Town in Wisconsin, US

There is also the Village of Sherwood in Calumet County.
Sherwood is a town in Clark County in the U.S. state of Wisconsin. The population was 230 at the 2020 census. The unincorporated community of Nevins is located in the town.

==Geography==
According to the United States Census Bureau, the town has a total area of 36.0 square miles (93.1 km^{2}), of which, 35.7 square miles (92.6 km^{2}) of it is land and 0.2 square miles (0.6 km^{2}) of it (0.61%) is water.

==Demographics==
At the 2000 United States census there were 252 people, 90 households, and 73 families in the town. The population density was 7.1 people per square mile (2.7/km^{2}). There were 152 housing units at an average density of 4.3/sq mi (1.6/km^{2}). The racial makeup of the town was 96.43% White, 0.79% African American, 0.40% Native American, 0.40% from other races, and 1.98% from two or more races. Hispanic or Latino of any race were 0.40%.

Of the 90 households 31.1% had children under the age of 18 living with them, 70.0% were married couples living together, 4.4% had a female householder with no husband present, and 17.8% were non-families. 16.7% of households were one person and 3.3% were one person aged 65 or older. The average household size was 2.80 and the average family size was 3.12.
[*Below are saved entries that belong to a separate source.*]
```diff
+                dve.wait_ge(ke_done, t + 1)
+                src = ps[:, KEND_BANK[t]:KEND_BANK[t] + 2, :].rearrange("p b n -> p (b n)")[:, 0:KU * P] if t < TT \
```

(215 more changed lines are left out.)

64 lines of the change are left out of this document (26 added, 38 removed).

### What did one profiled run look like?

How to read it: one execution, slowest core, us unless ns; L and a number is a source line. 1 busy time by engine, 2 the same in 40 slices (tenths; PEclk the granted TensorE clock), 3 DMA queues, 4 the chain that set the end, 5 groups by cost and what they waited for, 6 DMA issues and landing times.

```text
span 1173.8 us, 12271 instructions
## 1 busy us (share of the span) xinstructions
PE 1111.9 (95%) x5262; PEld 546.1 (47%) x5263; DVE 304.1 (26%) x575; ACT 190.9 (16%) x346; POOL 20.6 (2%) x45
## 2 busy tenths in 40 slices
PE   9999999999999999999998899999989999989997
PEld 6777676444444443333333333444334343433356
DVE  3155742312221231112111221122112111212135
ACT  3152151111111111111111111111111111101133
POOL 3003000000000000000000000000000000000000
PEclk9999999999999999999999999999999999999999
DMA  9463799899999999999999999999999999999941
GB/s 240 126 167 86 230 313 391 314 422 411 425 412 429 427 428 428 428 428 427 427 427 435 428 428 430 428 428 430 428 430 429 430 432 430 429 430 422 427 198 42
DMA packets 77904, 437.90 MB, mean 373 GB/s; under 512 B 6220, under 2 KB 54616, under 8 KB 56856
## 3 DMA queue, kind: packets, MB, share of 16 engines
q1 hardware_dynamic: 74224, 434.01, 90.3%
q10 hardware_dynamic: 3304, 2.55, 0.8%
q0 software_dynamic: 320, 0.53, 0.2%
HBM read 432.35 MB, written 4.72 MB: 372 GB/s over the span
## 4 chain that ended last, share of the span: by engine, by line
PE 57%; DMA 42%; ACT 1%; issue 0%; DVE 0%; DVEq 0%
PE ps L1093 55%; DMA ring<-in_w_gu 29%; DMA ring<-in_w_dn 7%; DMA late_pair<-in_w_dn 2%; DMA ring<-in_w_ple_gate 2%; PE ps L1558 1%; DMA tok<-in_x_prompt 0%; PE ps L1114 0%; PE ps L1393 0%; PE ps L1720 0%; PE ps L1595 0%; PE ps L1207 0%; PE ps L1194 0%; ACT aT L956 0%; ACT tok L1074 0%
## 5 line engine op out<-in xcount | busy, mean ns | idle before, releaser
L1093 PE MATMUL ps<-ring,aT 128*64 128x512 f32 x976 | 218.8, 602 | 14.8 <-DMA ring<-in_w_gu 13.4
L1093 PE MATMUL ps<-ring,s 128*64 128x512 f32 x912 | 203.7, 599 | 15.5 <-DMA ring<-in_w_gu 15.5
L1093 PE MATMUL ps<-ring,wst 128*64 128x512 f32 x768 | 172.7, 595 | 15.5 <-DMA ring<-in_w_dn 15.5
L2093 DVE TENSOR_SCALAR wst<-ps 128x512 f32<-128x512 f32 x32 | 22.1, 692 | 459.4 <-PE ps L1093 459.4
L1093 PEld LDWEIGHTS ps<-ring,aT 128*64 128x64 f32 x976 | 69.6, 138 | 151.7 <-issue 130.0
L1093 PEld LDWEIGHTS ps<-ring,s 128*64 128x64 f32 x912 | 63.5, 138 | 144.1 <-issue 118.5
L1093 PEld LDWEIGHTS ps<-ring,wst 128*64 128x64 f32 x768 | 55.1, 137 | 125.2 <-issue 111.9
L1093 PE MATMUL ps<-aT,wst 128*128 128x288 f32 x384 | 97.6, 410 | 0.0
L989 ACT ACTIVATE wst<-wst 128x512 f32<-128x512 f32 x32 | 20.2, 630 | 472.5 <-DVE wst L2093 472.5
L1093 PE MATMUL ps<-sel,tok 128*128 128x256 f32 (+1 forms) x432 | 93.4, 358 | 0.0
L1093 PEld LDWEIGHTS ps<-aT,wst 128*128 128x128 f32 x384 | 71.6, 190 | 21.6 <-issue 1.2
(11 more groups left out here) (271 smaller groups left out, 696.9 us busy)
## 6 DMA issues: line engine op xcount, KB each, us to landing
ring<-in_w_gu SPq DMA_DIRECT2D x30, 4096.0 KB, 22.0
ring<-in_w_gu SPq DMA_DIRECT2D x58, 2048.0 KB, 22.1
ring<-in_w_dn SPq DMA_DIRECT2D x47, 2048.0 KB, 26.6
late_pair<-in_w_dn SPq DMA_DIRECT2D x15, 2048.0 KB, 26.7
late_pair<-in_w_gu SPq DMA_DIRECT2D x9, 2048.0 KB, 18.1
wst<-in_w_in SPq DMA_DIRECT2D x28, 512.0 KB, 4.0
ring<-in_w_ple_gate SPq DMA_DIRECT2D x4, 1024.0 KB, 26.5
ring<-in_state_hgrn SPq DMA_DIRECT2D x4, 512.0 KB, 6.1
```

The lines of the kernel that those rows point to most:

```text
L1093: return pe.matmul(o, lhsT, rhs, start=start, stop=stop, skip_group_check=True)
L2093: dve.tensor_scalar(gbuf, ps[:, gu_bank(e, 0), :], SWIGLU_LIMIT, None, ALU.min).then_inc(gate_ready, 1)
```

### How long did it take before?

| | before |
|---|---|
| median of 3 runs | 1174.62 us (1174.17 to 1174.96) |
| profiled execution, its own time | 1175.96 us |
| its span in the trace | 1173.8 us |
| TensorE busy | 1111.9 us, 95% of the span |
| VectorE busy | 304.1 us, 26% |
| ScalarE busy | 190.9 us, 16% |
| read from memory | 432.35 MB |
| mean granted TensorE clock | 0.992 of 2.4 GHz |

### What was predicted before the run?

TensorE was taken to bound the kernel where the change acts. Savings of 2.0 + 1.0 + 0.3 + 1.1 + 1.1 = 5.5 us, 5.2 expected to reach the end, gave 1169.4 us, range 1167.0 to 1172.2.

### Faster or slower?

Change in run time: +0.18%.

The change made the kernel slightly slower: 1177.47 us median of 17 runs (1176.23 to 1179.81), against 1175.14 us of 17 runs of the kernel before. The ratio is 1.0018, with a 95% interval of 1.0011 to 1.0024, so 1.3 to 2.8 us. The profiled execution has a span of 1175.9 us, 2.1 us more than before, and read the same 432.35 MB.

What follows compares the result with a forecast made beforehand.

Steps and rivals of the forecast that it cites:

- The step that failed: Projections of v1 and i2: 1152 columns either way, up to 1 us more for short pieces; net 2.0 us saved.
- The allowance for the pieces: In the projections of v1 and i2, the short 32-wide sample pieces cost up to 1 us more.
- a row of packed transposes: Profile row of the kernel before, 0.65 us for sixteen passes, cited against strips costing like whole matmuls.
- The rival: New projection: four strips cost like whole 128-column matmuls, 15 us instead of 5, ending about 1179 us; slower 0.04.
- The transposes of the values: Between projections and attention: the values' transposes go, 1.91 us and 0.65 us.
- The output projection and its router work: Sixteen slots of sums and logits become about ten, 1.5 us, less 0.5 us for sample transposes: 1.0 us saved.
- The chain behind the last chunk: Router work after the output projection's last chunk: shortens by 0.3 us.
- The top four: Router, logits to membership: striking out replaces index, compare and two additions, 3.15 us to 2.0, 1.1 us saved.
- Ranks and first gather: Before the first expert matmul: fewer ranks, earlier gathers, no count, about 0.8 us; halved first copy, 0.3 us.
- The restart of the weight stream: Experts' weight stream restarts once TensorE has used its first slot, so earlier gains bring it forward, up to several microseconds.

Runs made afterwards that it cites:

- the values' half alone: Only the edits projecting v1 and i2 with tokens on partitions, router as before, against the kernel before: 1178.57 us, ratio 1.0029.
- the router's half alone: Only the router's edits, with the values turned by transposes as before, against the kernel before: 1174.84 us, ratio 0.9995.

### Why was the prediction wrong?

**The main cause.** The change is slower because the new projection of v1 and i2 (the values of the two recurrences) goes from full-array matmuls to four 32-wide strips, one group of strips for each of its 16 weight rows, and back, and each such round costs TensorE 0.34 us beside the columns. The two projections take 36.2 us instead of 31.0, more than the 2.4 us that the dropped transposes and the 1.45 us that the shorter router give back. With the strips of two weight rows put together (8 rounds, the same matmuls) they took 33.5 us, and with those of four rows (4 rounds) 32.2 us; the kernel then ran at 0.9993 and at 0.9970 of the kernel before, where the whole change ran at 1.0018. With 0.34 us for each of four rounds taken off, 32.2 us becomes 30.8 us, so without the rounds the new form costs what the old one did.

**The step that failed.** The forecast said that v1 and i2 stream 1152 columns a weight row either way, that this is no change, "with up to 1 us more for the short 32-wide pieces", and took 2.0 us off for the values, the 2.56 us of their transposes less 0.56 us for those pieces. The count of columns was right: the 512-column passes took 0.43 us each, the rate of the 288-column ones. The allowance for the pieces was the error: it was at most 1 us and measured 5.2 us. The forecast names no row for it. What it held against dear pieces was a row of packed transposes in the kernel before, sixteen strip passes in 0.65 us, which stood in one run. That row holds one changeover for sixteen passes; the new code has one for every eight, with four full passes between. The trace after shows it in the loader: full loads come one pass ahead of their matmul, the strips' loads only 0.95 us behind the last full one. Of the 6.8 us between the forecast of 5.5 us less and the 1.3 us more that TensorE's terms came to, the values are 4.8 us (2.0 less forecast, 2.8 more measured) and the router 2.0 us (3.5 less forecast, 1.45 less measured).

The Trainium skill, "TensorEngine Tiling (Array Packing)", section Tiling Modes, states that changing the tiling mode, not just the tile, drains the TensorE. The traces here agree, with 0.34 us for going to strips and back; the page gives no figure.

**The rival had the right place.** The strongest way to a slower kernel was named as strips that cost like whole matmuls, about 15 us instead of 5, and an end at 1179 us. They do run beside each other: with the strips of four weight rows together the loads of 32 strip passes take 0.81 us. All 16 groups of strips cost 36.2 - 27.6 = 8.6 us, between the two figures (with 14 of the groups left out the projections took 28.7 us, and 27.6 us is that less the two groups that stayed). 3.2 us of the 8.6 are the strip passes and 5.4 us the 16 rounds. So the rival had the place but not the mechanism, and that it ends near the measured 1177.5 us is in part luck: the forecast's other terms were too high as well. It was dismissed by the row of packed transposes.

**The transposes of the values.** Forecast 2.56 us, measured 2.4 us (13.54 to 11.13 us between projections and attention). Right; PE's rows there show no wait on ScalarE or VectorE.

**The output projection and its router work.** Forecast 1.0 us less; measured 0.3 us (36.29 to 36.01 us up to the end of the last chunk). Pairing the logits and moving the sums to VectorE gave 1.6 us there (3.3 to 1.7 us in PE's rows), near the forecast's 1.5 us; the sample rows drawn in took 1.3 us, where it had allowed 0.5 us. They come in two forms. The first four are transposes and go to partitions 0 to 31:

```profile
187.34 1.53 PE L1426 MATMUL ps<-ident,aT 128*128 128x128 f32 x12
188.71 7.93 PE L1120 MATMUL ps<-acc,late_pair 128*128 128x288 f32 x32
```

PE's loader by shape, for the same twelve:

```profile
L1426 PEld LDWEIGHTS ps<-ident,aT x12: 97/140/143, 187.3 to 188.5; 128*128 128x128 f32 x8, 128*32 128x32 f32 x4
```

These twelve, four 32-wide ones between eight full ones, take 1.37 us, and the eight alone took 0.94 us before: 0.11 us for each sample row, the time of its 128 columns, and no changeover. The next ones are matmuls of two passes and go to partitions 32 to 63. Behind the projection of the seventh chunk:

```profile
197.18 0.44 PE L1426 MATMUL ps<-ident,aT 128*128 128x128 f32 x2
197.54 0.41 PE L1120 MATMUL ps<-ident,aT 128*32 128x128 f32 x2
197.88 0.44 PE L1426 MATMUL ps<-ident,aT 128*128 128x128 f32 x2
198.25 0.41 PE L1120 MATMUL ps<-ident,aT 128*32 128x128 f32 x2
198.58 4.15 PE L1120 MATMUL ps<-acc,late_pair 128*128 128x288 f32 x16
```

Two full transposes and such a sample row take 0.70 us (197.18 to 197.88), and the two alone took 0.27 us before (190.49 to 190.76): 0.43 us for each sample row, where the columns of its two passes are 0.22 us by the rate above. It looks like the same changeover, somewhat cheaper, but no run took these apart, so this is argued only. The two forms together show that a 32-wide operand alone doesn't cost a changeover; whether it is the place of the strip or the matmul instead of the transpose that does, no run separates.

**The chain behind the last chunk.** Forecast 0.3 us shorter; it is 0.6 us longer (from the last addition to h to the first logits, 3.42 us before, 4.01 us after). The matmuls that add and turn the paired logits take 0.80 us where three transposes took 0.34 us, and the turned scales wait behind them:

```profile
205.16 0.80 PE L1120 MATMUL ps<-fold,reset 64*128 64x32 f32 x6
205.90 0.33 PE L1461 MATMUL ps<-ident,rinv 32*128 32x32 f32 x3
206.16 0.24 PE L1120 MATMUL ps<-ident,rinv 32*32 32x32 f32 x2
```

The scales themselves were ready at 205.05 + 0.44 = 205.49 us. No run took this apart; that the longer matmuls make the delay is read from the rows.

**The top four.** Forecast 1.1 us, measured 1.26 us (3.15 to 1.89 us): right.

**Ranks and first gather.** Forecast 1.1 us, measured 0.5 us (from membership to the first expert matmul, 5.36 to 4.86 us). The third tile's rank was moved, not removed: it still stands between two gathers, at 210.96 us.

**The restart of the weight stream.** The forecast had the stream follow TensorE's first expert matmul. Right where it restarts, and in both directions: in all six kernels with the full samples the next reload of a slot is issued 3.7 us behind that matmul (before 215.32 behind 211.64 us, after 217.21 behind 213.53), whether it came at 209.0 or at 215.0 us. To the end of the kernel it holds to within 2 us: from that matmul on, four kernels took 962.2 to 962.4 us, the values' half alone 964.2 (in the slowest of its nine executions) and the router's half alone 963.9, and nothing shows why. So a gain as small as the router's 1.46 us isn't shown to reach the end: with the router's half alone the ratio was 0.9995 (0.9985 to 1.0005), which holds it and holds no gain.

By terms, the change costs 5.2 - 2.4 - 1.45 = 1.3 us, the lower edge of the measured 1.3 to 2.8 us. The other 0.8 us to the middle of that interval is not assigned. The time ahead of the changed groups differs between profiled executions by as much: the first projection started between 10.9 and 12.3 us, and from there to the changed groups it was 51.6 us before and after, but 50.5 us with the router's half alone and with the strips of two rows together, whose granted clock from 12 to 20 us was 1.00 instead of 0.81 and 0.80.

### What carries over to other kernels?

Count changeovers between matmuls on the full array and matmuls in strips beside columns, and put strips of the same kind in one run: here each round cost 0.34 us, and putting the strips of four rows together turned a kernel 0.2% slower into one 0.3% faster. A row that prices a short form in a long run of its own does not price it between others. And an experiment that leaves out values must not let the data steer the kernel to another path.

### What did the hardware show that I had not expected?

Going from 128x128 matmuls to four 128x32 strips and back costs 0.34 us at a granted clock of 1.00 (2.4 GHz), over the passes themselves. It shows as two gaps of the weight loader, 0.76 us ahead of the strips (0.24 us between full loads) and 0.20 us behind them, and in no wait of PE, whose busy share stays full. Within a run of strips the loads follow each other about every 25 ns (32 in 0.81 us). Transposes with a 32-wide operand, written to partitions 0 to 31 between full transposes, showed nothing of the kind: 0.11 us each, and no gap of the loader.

The age distribution was 25.8% under the age of 18, 5.6% from 18 to 24, 27.4% from 25 to 44, 19.0% from 45 to 64, and 22.2% 65 or older. The median age was 40 years. For every 100 females, there were 101.6 males. For every 100 females age 18 and over, there were 105.5 males.

The median household income was $36,250 and the median family income was $36,250. Males had a median income of $28,438 versus $23,750 for females. The per capita income for the town was $16,365. About 2.8% of families and 4.5% of the population were below the poverty line, including none of those under the age of 18 and 3.6% of those 65 or over.